It shouldn’t come as a surprise to most that Sen. Elizabeth Warren isn’t fond of choice and competition. The Massachusetts Democrat seems to view any successful enterprise with suspicion and regularly uses economic boogeymen and fearmongering to advance her extreme progressive agenda. For example, her Stop Wall Street Looting Act, introduced in 2019, would punish companies for buying other companies with an astounding 100% tax on certain private equity transactions. Far more surprising, however, is that some center-right voices are parroting Warren’s talking points – even if they don’t share her policy agenda.
Whether coming from the right or left, arguments for onerous, top-down management of the economy fail to survive scrutiny, and, if translated to public policy, will only delay an economic recovery. Serious scholars and policymakers from across the ideological spectrum must reject this reckless rhetoric.
In a renewed climate of economic populism and indignation over free markets, it has become more difficult than ever to tell the “right” from the “left.” Take, for instance, the following dismissal of market mechanisms in private equity: “The buying and selling of companies, the mergers and divestments, the hedging and leveraging, are not themselves valuable activity. They invent, create, build, and provide nothing.” This strident dismissal of markets could easily be found in “A Fighting Chance” (written byWarren) or in a Vox article.
But, in fact, the quote comes from American Compass, an organization founded by former Manhattan Institute senior fellow Oren Cass and ostensibly dedicated to a conservative economic agenda.
These left-sounding criticisms of capitalism aren’t confined to erudite policy shops. Conservative media hosts such as Tucker Carlson have also attacked the idea of companies buying other companies, claiming that “vulture capitalism” prioritizes “ruthless economic efficiency” over American households, families, and communities.
These thinkers’ skepticism of market forces is not in doubt. But in contrast to the likes of Warren, “conservative” detractors of the market face a genuine policy dilemma. They can take their skepticism of private equity to its logical conclusion and embrace Warrenesque calls for heavy-handed federal regulation.
Or, they can try to duck the policy implications at the expense of weakening the strength of their criticisms. If company buyouts result in desolate towns, collapsing property values, and the destruction of community (as claimed by Carlson), it stands to reason that something must be done. Right-of-center detractors are a dime a dozen, but these critical voices usually stop short of supporting disastrous pieces of legislation such as the Stop Wall Street Looting Act. Sure, there are some calls for beefed-up anti-trust enforcement, reshoring manufacturing, and having “smarter” regulation. That still doesn’t add up, however, to Warren-style interventionism.

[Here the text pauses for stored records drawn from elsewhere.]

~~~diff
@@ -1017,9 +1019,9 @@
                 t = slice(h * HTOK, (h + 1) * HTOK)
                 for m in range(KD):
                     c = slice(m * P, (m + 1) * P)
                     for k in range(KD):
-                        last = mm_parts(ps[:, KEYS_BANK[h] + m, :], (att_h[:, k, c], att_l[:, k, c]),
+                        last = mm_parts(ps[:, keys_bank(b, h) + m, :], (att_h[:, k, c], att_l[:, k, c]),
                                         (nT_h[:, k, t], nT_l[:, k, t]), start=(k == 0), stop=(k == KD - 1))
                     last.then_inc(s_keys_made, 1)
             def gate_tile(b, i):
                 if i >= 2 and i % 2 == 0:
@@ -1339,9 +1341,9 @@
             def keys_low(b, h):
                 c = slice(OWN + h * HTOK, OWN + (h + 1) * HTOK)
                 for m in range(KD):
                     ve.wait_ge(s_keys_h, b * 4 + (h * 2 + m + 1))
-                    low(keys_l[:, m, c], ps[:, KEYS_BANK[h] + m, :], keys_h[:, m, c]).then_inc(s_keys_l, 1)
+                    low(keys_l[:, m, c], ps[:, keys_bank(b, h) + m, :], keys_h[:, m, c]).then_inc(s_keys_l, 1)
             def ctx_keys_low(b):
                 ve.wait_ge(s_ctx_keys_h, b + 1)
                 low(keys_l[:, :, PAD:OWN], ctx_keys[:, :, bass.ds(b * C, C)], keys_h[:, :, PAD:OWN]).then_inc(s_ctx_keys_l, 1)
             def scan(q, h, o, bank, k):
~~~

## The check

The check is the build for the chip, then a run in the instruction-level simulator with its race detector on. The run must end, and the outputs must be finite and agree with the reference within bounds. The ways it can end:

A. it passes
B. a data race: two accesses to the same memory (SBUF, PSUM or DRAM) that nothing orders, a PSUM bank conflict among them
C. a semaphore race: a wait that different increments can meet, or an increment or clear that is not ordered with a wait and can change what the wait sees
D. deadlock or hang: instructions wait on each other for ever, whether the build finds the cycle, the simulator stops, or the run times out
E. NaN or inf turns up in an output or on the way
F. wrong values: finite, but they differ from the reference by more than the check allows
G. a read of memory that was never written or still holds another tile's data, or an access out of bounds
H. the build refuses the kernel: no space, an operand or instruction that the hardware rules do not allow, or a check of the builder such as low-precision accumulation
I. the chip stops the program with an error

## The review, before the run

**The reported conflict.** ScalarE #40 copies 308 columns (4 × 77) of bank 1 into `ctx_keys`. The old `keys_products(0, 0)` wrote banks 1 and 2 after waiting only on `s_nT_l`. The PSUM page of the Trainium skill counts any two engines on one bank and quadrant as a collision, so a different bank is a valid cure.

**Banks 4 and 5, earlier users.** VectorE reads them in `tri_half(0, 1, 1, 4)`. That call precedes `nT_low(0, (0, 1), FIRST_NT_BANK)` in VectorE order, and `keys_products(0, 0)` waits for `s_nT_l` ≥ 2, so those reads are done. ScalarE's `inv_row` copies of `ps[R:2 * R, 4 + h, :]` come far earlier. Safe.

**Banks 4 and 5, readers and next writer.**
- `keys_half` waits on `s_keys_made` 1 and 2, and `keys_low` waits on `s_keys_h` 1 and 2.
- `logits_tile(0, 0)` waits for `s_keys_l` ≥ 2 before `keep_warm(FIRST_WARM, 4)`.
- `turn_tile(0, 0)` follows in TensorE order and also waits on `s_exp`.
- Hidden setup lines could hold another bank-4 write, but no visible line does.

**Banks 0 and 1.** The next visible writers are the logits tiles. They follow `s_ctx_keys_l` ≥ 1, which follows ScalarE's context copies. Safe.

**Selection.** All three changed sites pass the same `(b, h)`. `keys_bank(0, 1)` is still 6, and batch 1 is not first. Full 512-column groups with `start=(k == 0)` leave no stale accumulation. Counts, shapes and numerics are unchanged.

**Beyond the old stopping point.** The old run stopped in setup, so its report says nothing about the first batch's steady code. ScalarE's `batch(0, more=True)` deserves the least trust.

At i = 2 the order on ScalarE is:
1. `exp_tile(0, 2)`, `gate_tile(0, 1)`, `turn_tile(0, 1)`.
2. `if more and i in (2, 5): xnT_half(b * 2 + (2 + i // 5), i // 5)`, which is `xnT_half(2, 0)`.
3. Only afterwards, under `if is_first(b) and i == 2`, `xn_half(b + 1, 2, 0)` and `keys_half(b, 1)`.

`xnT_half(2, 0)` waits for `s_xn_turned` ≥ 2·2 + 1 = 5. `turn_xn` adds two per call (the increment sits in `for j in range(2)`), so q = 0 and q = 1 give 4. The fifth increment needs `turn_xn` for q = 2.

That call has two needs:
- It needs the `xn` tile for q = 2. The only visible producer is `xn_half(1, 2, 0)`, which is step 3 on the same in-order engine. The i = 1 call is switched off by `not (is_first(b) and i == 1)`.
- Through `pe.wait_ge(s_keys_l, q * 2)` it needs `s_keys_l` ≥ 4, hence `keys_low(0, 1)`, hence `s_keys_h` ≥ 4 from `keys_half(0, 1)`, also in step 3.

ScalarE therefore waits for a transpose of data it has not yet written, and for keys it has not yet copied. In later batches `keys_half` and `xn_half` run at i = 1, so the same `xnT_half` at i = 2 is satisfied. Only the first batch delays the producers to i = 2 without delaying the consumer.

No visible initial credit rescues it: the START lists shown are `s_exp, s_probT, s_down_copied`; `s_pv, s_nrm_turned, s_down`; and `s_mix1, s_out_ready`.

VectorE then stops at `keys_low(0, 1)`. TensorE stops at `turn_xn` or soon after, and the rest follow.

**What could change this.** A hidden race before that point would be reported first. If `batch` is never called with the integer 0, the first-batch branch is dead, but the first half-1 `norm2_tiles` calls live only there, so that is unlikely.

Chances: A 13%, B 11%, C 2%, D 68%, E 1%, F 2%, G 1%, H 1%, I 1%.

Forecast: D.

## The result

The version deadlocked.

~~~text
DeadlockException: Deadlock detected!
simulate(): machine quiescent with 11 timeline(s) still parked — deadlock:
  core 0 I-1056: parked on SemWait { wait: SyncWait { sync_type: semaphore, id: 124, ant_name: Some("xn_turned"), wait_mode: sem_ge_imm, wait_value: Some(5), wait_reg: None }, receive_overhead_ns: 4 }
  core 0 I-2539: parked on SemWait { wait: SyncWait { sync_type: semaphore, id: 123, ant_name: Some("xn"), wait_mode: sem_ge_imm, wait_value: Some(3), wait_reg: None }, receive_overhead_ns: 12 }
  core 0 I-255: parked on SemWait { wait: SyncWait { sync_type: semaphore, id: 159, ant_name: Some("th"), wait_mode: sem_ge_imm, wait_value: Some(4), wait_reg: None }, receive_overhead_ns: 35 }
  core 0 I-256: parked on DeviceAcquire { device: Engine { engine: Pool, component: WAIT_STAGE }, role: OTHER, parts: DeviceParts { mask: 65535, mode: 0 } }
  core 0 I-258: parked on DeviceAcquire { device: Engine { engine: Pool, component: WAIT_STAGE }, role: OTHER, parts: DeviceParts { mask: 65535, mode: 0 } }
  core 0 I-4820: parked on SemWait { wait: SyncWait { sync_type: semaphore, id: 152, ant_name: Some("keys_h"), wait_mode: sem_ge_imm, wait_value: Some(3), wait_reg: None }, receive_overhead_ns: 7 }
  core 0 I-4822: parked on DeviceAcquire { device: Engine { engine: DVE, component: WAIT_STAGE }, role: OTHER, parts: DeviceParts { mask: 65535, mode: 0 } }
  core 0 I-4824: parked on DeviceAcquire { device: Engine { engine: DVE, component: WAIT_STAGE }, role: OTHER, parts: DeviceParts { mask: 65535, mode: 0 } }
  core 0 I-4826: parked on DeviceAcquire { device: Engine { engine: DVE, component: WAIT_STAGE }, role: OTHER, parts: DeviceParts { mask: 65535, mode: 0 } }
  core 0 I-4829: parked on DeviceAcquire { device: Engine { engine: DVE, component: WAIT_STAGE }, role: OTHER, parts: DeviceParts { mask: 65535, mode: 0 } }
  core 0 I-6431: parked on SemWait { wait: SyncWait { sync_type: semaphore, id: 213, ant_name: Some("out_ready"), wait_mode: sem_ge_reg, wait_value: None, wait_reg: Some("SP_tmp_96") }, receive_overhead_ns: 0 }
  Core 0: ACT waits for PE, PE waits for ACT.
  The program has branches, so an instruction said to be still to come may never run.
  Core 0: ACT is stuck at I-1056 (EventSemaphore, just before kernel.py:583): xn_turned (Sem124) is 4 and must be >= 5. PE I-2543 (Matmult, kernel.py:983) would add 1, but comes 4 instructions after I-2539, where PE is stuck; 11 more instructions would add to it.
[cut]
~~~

The reason for this odd discrepancy, perhaps, is that the policy prescriptions are far worse than the disease discussed by capitalism’s conservative critics. For example, intellectually serious commentators must grapple with the unintended consequences of 100% transaction taxes, which are bound to fall on workers and consumers caught up in a buyout. One analysis of Warren’s Stop Wall Street Looting Act found that it would result in up to 26 million lost jobs, hundreds of billions of dollars in lost tax revenue, and up to $1.7 billion in lost returns for public pension funds. Similarly, advocates of a friendlier (i.e. not vulture) capitalism are likely to take issue with strict Dodd-Frank regulations which have been anything but friendly toward small banks.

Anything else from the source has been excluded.